Em 2009, Eno escreveu uma carta aberta intitulada “The debt I owe to Jon Hassell” (“A dívida que tenho para com Jon Hassell”), enaltecendo o impacto que a obra do compositor teve na sua vida e no panorama da música contemporânea. “Ambos estávamos conscientes da beleza e da sofisticação da música que estava a ser feita fora da nossa cultura — aquilo a que hoje se dá o nome de ‘música do mundo’. E ambos nos sentíamos intrigados pelas possibilidades das novas tecnologias musicais. Mas, além destas questões, havia uma ideia maior: a ideia da música como um lugar onde se podia conduzir novas experiências sociais. A experiência do Jon era imaginar um mundo ‘cor-de-café’: um mundo globalizado em constante integração e hibridização, onde as diferenças eram celebradas e dignificadas”.
Ao longo dos anos, e para além da intensa atividade nos anos 1970-80, viria a lançar outros álbuns importantes nas últimas décadas como Dressing For Pleasure (1994), Fascinoma (1999) ou Last Night The Moon Came Dropping It’s Clothes in The Streets (2018), tendo trabalhado ainda com nomes como David Byrne — o compositor tocou o seu trompete nas gravações de Remain in Light, histórico disco dos Talking Heads —, David Sylvian, Peter Gabriel, o guitarrista Ry Cooder, o grupo Kronos Quartet ou os Tears For Fears. “Devo muito ao Jon. Na verdade, muita gente deve muito ao Jon”, resumia Brian Eno há mais de dez anos no último parágrafo da sua carta aberta. “Ele semeou uma poderosa e fértil semente cujos frutos ainda hoje colhemos.”
“Qualquer coisa à margem desses dois mundos era o ‘terceiro mundo’; por norma, era assim que se falava dos países em desenvolvimento. E esses países em desenvolvimento eram sítios em que a tradição ainda estava viva e a espiritualidade era inerente à sua produção musical. O ‘quarto mundo’ foi uma espécie de ‘3+1’”, disse Hassell em entrevistas, lembrada pelo jornal The Guardian.
A família diz que ainda há material inédito do músico para ser divulgado. Além disso, as doações recebidas por uma fundação criada em 2020 para o ajudá-lo durante um tratamento de uma doença, serão usadas para manter o acervo do artista e também para financiar bolsas de estudos, além de contribuir a causas que envolvam direitos a músicos.
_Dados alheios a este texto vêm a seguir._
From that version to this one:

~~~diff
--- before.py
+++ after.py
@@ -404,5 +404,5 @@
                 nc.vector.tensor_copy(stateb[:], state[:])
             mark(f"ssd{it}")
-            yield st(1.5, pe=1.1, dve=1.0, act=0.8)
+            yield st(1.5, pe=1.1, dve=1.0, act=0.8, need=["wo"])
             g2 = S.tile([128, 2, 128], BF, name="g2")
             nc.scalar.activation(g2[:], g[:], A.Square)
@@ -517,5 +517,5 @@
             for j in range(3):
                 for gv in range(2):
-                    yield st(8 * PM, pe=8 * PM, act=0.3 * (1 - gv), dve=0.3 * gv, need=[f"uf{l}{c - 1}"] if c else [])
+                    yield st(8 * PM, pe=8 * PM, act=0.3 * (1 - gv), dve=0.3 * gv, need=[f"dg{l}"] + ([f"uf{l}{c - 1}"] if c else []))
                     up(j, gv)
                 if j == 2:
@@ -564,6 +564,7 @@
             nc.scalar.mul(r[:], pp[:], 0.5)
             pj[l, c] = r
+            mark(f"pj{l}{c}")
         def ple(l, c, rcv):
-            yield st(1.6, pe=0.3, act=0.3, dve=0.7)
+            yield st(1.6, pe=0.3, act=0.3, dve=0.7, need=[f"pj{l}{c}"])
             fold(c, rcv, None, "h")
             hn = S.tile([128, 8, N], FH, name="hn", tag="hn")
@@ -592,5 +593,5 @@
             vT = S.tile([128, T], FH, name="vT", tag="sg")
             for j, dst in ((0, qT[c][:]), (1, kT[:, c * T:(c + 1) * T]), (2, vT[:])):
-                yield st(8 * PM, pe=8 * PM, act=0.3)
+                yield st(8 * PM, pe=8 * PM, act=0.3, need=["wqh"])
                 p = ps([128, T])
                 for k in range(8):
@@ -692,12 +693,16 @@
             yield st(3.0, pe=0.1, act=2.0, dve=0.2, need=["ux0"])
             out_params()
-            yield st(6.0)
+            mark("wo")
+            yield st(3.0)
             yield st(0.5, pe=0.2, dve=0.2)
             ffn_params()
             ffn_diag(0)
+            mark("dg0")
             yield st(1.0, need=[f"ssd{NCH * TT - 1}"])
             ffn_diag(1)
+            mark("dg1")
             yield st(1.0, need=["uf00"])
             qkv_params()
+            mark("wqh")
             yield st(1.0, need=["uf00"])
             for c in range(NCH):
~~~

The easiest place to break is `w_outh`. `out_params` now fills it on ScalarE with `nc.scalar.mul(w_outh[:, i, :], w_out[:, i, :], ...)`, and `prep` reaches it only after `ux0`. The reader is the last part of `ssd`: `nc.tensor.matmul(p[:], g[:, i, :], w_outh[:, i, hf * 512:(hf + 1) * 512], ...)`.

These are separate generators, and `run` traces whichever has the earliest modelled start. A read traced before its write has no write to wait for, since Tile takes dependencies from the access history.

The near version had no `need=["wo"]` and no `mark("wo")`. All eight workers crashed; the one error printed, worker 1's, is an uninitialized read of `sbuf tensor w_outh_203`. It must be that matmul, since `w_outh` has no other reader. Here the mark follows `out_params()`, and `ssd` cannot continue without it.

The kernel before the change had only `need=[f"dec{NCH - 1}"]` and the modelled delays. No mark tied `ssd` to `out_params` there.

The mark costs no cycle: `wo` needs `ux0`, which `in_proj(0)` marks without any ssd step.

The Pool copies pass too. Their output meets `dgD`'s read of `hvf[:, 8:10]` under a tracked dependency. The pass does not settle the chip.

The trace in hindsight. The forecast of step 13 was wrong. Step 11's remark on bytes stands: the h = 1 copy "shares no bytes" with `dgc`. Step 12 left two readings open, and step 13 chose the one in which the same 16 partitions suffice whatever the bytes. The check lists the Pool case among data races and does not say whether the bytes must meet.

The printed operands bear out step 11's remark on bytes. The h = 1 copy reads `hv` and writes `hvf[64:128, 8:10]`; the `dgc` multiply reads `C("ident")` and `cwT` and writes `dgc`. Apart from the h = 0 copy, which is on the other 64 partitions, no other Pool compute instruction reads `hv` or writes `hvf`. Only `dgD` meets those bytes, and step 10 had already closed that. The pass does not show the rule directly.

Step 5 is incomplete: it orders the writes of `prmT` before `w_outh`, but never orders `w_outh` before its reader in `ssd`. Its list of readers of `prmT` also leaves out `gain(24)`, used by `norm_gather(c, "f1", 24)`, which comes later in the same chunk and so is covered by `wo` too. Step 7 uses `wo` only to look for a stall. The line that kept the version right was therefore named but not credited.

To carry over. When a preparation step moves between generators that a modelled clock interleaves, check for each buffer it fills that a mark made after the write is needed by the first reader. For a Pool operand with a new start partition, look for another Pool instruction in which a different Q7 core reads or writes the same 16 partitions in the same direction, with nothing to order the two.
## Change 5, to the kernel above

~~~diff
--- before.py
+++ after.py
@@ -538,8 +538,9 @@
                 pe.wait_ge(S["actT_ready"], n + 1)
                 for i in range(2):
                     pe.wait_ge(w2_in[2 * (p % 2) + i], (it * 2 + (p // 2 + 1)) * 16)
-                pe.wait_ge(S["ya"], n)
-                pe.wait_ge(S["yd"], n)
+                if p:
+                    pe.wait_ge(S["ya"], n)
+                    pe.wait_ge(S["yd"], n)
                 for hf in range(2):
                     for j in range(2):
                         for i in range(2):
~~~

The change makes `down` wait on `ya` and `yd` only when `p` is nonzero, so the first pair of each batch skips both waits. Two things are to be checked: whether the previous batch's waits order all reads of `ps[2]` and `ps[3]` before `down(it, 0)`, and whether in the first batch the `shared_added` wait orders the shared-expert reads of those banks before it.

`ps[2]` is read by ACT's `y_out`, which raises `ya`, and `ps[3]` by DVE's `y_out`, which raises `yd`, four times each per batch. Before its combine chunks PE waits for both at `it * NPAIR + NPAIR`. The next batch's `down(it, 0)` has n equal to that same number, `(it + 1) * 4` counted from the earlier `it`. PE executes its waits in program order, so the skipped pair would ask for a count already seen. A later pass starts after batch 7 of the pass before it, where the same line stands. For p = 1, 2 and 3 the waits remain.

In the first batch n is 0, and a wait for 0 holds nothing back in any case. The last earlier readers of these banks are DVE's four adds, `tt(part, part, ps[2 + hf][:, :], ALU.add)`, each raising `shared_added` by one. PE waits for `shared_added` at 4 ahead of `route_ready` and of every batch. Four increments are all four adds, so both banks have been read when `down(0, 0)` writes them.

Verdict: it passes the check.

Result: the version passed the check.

Jon Hassell faleceu em 26 de junho, aos 84 anos, nos Estados Unidos. Na informação divulgada pela família no domingo, dia 27, o músico morreu de causas naturais, “pacificamente, no início da manhã”.
“Os últimos dias foram cercados por familiares e entes queridos que celebraram com ele a vida de contribuições que deu a este mundo – pessoal e profissionalmente. Ele apreciava a vida e deixar este mundo foi uma luta, pois havia muito mais coisas que ele desejava compartilhar na música, filosofia e escrita”, diz parte do texto publicado na página oficial do artista.
“Como Jon agora está livre de um corpo, ele está liberado para estar em sua alma musical e continuará a tocar no Quarto Mundo. Esperamos que você encontre consolo em suas palavras e sonhos para este lugar terreno que ele agora deixa para trás”, disse a família.